Pengendalian secara biologis
Pengendalian secara biologis dilakukan oleh manusia, parasit, predator atau pathogen dalam lingkungan tertentu untuk menekan pertumbuhan beberapa jenis gulma atau hama yang ditargetkan. Pengendalian secara biologis dapat dilakukan dengan mengurangi populasi gulma air yang invasif guna menurunkan tingkat populasinya yang disesuaikan dengan habitat ikan dan satwa lainnya atau disesuaikan dengan pemanfaatan badan air tersebut misalnya untuk keperluan rekreasi. Oleh karena itu, tujuan pengendalian secara biologis amat sesuai dengan pengelolaan gulma air terpadu, yaitu bukan berwujud eradikasi atau eliminasi total atas area tertentu.
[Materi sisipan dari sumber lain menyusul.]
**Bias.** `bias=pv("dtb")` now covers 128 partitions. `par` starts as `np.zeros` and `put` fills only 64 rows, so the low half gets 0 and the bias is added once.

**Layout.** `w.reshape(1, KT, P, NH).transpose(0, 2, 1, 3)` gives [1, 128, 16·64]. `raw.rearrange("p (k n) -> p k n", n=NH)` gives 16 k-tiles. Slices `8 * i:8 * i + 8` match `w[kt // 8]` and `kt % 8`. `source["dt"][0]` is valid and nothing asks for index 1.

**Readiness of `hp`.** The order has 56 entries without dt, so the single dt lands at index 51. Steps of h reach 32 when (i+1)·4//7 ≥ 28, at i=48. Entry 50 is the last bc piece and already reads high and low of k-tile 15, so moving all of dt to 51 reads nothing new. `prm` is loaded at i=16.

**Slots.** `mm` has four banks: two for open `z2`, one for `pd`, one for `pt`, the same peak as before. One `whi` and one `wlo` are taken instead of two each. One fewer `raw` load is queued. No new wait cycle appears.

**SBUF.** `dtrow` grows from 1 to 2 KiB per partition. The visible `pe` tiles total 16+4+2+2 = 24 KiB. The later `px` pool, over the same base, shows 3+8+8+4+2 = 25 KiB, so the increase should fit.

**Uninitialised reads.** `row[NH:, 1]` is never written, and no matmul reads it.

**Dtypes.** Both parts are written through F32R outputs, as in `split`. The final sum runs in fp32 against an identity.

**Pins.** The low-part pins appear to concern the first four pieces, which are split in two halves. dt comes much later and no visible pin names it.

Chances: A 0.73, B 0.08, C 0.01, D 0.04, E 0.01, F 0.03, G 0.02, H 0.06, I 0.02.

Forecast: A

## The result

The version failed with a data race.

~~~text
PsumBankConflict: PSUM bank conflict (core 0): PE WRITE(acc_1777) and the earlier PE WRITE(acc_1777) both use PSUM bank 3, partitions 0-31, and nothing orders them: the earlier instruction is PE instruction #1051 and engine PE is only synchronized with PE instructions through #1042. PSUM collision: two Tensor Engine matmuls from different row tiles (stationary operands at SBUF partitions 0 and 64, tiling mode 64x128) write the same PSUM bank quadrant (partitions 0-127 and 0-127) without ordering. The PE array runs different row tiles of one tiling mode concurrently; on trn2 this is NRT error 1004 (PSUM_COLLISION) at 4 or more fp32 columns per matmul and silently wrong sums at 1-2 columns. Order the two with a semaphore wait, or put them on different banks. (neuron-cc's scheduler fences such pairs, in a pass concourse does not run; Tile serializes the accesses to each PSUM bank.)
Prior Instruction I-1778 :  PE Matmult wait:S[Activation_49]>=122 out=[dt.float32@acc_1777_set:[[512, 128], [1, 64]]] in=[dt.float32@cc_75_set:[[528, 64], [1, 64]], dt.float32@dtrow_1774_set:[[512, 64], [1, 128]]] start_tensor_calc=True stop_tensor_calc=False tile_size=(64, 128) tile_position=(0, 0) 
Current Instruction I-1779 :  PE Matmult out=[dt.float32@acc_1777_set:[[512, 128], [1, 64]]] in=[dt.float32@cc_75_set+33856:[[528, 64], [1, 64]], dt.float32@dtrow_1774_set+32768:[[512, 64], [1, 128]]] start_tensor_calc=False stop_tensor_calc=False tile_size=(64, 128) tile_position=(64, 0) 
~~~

Pengendalian secara biologis merupakan suatu pendekatan jangka panjang untuk menekan pertumbuhan spesies tumbuhan yang berlebihan. Kelemahan penggunaan pengendalian secara biologis adalah hasilnya akan cukup efektif diperoleh setelah beberapa tahun. Metode penekanan jangka panjang seperti ini sangat baik diterapkan pada area dengan prioritas rendah, pada lokasi dimana penggunaan strategi pengendalian yang lain akan mengalami biaya yang sangat mahal atau dilakukan secara bersamaan dengan metode pengendalian yang lain yang dampaknya jangka pendek, misalnya digunakan secara bersamaan dengan metode mekanik atau dipadukan dengan pengendalian secara kimia (Getsinger, Kurt Et al, 2005).
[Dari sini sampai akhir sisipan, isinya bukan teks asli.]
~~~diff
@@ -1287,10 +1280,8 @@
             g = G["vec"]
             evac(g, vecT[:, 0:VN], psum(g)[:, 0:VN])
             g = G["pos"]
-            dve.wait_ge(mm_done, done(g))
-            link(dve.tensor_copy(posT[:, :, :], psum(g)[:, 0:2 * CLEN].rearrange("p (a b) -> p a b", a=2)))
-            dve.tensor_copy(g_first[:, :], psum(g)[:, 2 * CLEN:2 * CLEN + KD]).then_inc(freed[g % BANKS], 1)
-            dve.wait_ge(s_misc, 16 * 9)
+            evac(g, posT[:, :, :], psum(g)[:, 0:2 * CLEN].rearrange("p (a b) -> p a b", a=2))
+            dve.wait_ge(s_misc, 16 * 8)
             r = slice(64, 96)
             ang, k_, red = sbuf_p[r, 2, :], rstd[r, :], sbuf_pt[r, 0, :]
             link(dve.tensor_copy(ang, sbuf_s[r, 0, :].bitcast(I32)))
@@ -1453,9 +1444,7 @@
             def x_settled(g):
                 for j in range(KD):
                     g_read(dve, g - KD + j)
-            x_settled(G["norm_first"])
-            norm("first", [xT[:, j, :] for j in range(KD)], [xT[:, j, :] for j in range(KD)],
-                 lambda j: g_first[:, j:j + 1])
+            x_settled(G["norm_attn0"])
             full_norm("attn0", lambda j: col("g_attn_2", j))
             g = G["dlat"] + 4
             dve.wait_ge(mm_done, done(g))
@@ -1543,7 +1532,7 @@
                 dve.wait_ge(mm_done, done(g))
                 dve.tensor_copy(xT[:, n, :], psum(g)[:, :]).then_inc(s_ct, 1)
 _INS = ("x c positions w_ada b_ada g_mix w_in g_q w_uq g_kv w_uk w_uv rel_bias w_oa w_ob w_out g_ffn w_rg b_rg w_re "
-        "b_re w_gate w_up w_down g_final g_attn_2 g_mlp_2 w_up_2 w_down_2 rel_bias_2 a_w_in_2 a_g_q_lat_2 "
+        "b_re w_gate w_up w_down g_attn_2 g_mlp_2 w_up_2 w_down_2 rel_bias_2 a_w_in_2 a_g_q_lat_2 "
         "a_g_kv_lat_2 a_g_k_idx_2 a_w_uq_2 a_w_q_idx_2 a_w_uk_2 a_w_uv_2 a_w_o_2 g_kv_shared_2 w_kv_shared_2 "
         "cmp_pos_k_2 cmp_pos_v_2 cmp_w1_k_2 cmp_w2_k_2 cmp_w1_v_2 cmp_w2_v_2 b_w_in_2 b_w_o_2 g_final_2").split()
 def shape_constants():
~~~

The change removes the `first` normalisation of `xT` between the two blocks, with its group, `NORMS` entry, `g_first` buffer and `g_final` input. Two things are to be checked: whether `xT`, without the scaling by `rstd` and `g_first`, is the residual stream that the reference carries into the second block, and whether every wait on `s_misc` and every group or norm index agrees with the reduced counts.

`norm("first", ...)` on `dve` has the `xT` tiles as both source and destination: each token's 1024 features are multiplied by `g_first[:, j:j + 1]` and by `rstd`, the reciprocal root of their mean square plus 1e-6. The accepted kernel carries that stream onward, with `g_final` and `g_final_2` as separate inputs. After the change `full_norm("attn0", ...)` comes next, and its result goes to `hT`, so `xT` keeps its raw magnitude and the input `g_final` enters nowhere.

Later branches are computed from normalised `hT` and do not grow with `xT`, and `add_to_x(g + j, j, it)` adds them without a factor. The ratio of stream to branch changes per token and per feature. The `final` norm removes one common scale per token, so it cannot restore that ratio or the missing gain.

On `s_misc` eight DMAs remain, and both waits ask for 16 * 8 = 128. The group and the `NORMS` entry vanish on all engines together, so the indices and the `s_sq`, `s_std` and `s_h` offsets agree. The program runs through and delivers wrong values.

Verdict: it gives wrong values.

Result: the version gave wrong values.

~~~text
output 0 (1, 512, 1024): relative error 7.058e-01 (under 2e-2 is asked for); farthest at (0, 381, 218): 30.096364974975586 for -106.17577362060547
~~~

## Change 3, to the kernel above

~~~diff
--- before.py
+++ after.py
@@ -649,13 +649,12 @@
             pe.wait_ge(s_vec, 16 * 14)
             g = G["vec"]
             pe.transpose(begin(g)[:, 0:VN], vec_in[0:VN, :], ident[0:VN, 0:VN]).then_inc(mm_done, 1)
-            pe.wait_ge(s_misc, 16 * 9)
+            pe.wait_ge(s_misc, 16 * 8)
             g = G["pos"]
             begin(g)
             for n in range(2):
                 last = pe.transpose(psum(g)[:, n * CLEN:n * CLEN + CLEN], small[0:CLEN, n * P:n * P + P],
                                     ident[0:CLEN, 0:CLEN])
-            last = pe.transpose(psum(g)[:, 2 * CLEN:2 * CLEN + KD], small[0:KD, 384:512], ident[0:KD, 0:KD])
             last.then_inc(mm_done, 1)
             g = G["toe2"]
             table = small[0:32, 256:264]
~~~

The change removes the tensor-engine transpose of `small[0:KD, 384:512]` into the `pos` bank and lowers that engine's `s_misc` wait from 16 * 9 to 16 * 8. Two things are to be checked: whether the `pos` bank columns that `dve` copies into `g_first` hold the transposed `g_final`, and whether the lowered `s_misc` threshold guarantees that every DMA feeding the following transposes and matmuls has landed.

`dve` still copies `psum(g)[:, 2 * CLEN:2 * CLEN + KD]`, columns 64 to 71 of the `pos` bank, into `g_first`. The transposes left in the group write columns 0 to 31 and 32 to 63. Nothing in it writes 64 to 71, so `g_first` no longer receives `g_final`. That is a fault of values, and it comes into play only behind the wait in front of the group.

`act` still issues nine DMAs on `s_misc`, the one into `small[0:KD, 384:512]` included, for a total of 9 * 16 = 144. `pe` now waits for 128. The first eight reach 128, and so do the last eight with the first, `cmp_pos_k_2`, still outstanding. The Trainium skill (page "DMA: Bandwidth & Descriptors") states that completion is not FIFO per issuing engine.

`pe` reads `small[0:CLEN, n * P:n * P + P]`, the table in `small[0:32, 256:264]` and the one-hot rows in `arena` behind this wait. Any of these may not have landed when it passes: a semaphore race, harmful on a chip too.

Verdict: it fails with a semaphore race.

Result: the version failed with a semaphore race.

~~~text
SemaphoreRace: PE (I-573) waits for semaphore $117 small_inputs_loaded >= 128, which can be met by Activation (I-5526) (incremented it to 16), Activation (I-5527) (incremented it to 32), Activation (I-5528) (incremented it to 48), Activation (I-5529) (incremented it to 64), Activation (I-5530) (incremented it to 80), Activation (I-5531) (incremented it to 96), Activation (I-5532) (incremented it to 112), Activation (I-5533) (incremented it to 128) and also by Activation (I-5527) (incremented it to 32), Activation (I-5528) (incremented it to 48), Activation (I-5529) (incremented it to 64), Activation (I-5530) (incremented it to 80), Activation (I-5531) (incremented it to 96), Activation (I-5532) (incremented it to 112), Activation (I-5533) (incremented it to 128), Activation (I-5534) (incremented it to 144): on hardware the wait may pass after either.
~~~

Ada banyak organisme telah dipertimbangkan sebagai agen pengendalian secara biologi, di antaranya triploid steril ikan koan atau sering disebut amur putih (Ctenopharyngodon idella) untuk mengendalikan beberapa jenis ganggang. Pengendalian Salvinia sp. dengan menggunakan Cyrtobagous singularis. Demikian juga eceng gondok (Eichhornia crassipes) dapat dikendalikan secara biologis dengan kumbang penggerek Neochetina bruchi dan Neochetina eichhorniae. Sedangkan jamur atau fungi yang berpotensi dapat mengendalikan gulma secara biologis ialah Uredo eichhorniae untuk eceng gondok, Myrothesium roridum untuk kiambang, dan Cerospora sp. untuk apu-apu. Di samping pengendalian biologis juga dapat dilakukan terhadap berbagai species-species dengan penggunaan ternak.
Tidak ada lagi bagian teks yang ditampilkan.